A Data- and Knowledge-Driven Framework for Developing Machine Learning Models to Predict Soccer Match Outcomes.
paper
machine
learning
soccer
berrar
2024
Author

Francesco Bottoni

Published

September 19, 2024

TL;DR

What are core problems to solve?

  • Cross-league compatibility:
    • Statistical disparities: Differences in mean, median, and mode across leagues and divisions can skew predictions.
      • Example: Disparity in home win rates between DZA1 and JPN2.
  • Season-transition:
    • Player changes: Transfers, retirements, and injuries can significantly impact team performance.
    • Rule changes: New regulations or tactics can alter the game’s dynamics.
  • Strength of the opposition:
    • Relative performance: A team’s performance is influenced by the quality of its opponents.
    • Home advantage: Home teams often have an advantage, which can complicate predictions.
  • Recency bias:
    • Short-term trends: Over-reliance on recent results can lead to inaccurate predictions.
    • Form fluctuations: Teams can experience periods of good and bad form.

What did the author?

  1. A handful of features, only 6. Drop the rest: total home/away goals scored/concede and home/away normalized rank.
  2. The central focus is on time series data conceived as a longitudinal (team) performance time series: it means that its value develops over time (multiple seasons merged).
  3. Look at the data and find the optimal_n parameter via Pearson correlation: the best optimal_n value with highest correlation has been selected to compute all Super league rolling features (Super league is the league with multiple seasons merged).
  4. Train KNN model, with \(3 <= k <= 350\), over 44 leagues. Deploy 44 models and predict the remaning matches of 2023 season for all 44 leagues (~ 700 matches).
  5. With an RMSE of 1.6339, the author achieved the top position: first.

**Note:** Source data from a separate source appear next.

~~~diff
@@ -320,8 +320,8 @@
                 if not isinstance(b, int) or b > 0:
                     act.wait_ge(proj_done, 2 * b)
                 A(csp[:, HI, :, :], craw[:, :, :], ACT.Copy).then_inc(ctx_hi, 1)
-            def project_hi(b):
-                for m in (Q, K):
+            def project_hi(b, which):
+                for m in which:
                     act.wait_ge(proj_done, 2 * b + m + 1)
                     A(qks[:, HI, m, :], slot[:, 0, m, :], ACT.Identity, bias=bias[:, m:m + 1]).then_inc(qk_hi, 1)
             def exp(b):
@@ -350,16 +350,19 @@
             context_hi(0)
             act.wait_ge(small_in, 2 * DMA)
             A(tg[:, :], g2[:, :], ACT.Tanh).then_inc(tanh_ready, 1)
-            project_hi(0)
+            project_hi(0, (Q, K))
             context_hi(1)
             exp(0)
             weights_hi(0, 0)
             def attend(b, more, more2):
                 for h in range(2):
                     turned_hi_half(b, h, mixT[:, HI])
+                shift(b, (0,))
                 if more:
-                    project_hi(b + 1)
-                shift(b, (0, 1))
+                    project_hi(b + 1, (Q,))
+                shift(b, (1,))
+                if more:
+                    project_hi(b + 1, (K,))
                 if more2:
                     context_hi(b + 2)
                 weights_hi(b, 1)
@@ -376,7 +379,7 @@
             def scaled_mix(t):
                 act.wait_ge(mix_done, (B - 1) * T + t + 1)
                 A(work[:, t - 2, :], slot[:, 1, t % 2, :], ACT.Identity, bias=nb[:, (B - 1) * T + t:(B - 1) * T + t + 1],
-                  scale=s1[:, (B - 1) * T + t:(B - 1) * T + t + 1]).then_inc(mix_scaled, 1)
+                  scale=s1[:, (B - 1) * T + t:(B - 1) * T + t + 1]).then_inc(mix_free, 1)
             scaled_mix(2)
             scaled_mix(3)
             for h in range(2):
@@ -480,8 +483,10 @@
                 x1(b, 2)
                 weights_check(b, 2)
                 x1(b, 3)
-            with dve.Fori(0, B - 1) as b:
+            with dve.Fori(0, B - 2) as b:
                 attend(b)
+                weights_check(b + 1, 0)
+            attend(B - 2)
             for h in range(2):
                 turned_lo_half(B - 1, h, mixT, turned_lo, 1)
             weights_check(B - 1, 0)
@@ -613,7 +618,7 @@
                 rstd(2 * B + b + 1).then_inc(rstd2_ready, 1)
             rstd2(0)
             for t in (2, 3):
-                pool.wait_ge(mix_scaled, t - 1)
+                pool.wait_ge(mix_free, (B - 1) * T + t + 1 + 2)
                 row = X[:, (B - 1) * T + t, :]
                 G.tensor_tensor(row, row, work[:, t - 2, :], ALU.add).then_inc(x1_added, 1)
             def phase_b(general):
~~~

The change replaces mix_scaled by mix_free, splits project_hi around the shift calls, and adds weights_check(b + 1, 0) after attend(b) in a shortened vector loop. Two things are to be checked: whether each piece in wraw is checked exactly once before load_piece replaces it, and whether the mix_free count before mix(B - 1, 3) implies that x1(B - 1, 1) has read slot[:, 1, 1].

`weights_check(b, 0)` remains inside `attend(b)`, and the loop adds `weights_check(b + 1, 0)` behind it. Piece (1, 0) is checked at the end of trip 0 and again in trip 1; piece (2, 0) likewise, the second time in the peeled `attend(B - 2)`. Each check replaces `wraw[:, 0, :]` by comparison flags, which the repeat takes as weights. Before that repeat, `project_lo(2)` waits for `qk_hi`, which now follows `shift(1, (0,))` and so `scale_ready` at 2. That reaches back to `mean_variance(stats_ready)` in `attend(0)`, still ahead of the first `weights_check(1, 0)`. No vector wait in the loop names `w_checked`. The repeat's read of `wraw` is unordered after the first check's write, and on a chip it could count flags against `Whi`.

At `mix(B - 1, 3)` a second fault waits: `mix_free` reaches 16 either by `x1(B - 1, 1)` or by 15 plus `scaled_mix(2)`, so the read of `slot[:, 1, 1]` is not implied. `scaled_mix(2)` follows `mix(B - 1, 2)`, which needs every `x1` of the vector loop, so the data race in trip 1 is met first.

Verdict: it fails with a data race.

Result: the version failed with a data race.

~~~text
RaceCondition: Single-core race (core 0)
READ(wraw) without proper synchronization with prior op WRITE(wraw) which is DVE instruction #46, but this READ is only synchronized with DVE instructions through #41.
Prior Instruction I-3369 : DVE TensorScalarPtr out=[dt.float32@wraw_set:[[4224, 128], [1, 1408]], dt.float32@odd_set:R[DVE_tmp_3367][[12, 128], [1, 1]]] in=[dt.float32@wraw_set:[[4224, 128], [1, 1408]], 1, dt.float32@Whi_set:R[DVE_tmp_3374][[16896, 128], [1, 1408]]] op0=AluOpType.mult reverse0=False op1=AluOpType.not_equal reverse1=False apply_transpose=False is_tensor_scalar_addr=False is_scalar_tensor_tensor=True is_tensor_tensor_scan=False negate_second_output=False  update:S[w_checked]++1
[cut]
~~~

My TLDR highlighted DeepFoot-KNN, a k-nearest neighbor model based on the total feature set (see below), as described by the author.

Table by the author: Total feature set consisting of 6 features based on all (home and away combined) n recent matches of a team

My findings

In my heroic attempt, I tried to replicare the paper and I did it.

What I’ve understood is, if you are short in time go to Pearson method. No computational expensive and simple. He used Pearson correlation to identify optimal_n value for the best recency rolling features.

I would like to investigate why the author has derived the optimal_n value considering goals conceded/scored and not including the ranking on the calculation. Althought ranking has not been included in the optimization process, the n value used to calculate the rolling ranking was, obviosly, the optimal_n which was based on different features. Is it right? Should I find a different optimal_n value for normalized ranking feat?

Anyhow, parameter n (optimal_n) has been used to compute the rolling features (home and away goals scores, home and away goals conceded, home and away normalized ranking).

Finally, trained the KNN model on top of (likelyhood) most predictive features, iterating K from 3 up to 350.

Pros

Prof Berrar’s paper impressed me. His iterative approach of providing definitions, explanations, and examples is a refreshing change in academic writing. This, combined with the use of a less math-heavy approach, made the concepts easy to grasp.

The 300,000-datapoint dataset is a fantastic resource, and I particularly appreciate the focus on just six features. Using only home_goals and away_goals to achieve an RMSE of 1.6339 on 44 leagues (approximately 700 data points) is remarkable.

The choice of an instance-based KNN model aligns perfectly with the simplicity of the data. Just like me, it’s a “lazy learner” that avoids overfitting with such a small number of inputs.

Cons

I put leave-one-out cross validation (LOOCV) under this section because it seems overfit although KNN balances this issue by increasing the optimal_k (nearest neghboors). So LOOCV overfit but KNN within an handful of features likely balances the problem.

Based on its (other) paper, Mr. Daniel compares different variants of cross validation, assessing that LOOCV and 10-fold cross-validation have the smallest bias.

A quick observation: in this paper (2019), Berrar randomly splited into a training set (90% of the data) and a hold-out test set (10% of the data) (Section 7.2.1) which is totally different from this approach. Is it due to the different features?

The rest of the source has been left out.